This review has been ‘repurposed’ from my other site, theOneliner.com
Let’s get the only important thing out of the way first, before I head off on a meandering rant – the unwieldily titled Borat: Cultural Learnings of America for Make Benefit Glorious Nation of Kazakhstan is very funny. It’s at least, oooh, eighty five percent as funny as more or less everybody keeps saying. What it most certainly is not is the second coming of satirical comedy, as it is infuriatingly claimed by more or less everybody, or reasons that will infuriate me later on.
The plot, or perhaps framework is a better term, of Borat runs thus: Borat is commissioned by the benevolent Kazakhstani government to travel to America to, well, Make Benefit Cultural Learnings. That’s probably not too helpful. Um, basically he lands in Noo Yawk accompanied by respected rotund producer Azamat Bagatov (Ken Davitian) then does the usual Borat thing whilst travelling across the country in a battered old ice cream van with a bear to meet Pamela Anderson and take her for a wife. The usual Borat thing, for the uninitiated, includes things like meeting with groups of feminists and telling them in his own entirely imitable faux broken English that back in his homeland top scientists have established that women have brains the size of a squirrel’s, interspersed with a dumb foreigner routine and ludicrously over the top Jew bashing.
What more or less everybody appears to be saying about Borat is that it is the finest satirical work of the century, holding up a mirror to the dark, festering underbelly of a racist, ugly society, making for an Important film that shocks as much as it amuses. These people are blowing smoke all the way up inside your ass.

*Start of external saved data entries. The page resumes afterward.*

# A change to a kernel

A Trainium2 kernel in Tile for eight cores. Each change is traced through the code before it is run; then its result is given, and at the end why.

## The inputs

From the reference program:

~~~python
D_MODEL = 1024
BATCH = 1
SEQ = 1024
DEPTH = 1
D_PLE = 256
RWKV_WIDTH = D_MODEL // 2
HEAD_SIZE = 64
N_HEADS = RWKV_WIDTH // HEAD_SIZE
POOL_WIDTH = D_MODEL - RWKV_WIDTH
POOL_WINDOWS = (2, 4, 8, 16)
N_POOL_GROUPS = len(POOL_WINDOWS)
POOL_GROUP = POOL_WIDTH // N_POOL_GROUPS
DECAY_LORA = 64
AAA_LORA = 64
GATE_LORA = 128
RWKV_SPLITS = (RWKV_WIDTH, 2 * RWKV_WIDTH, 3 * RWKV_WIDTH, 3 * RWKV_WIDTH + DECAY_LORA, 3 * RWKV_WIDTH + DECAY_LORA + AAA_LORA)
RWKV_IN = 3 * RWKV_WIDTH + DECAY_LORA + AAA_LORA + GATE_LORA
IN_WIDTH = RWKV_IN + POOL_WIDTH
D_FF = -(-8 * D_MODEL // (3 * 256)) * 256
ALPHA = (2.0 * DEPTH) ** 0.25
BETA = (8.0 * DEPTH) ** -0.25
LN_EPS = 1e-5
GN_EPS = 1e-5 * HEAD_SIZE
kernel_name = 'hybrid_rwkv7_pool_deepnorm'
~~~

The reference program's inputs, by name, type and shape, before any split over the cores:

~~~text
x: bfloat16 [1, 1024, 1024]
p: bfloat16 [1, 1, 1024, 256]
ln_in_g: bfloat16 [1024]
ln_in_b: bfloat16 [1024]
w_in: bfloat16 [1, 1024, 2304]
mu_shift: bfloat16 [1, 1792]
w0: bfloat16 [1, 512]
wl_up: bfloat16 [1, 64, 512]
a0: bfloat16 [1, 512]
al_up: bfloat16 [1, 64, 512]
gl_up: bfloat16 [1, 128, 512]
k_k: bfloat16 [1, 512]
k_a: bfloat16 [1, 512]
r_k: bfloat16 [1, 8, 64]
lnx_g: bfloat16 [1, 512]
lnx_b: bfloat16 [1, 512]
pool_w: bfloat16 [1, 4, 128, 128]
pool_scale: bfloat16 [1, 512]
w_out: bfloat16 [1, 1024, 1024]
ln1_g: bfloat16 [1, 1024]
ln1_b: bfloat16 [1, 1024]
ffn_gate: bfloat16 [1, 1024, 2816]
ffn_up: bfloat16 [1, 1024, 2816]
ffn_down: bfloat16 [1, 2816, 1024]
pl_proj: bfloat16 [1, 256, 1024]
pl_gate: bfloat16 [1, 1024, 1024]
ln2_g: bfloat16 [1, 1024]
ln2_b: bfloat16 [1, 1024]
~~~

What Sasha Baron Cohen has managed to do is sell a dumb foreigner with funny accent routine as something far more grandiose than five minutes of rational thought would be able to justify. There’s nothing inherently wrong with that, and in fact we rather applaud him for it. There’s also a few moments where it actually does hit the levels of satire that it’s lauded for. In all, they account for maybe four minutes of the eighty four minute running time. The rest of is silly accents, funny walks and naked wrestling. Well executed and often deeply funny silly accents, funny walks and naked wrestling, to be sure, but not quite the revelation it’s been touted to be.
Anyone naysaying this heretical statement against the prevailing doctrine ought to ask themselves this – had the same stunts featured a guy using the best BBC English he could muster been saying the same things, would it have been funny and shocking, merely shocking, or perhaps just puerile? I rather contend the answer is no, yes, and probably respectively. What I can’t do is decry Cohen’s courage, with many of his crowd baiting stunts putting him in danger of a lynching which requires real balls. And I’m not talking about the naked wresting here.
Still, this doesn’t even put it on a par with Louis Theroux’s Weird Weekends, for example. Nor is it going after anything particularly taxing – finding racist white folks in the Deep South isn’t exactly the discovery of the century. I believe “low hanging fruit” is the accepted managerialism phraseology. The point of the above ramblings, if you can be polite enough to label them as having such, is that low hanging fruit can taste just as succulent as the higher, loftier ones, and not only to you not have to describe them as lofty to admit you like them, you’re also critically deceiving yourself and everyone else if you do so.
Iconoclastic tendances aside, and we must now ask ourselves precisely who’s being pretentious, reviewers unable to admit they like silly films or reviewers who use words like ‘iconoclastic’ in reviews of silly films, I laughed as much during Borat as I did during any film this year, with perhaps the exception of Talladega Nights, and that’s the only important thing there is say about Borat. The rest? Hey, we’ve all got column inches to fill.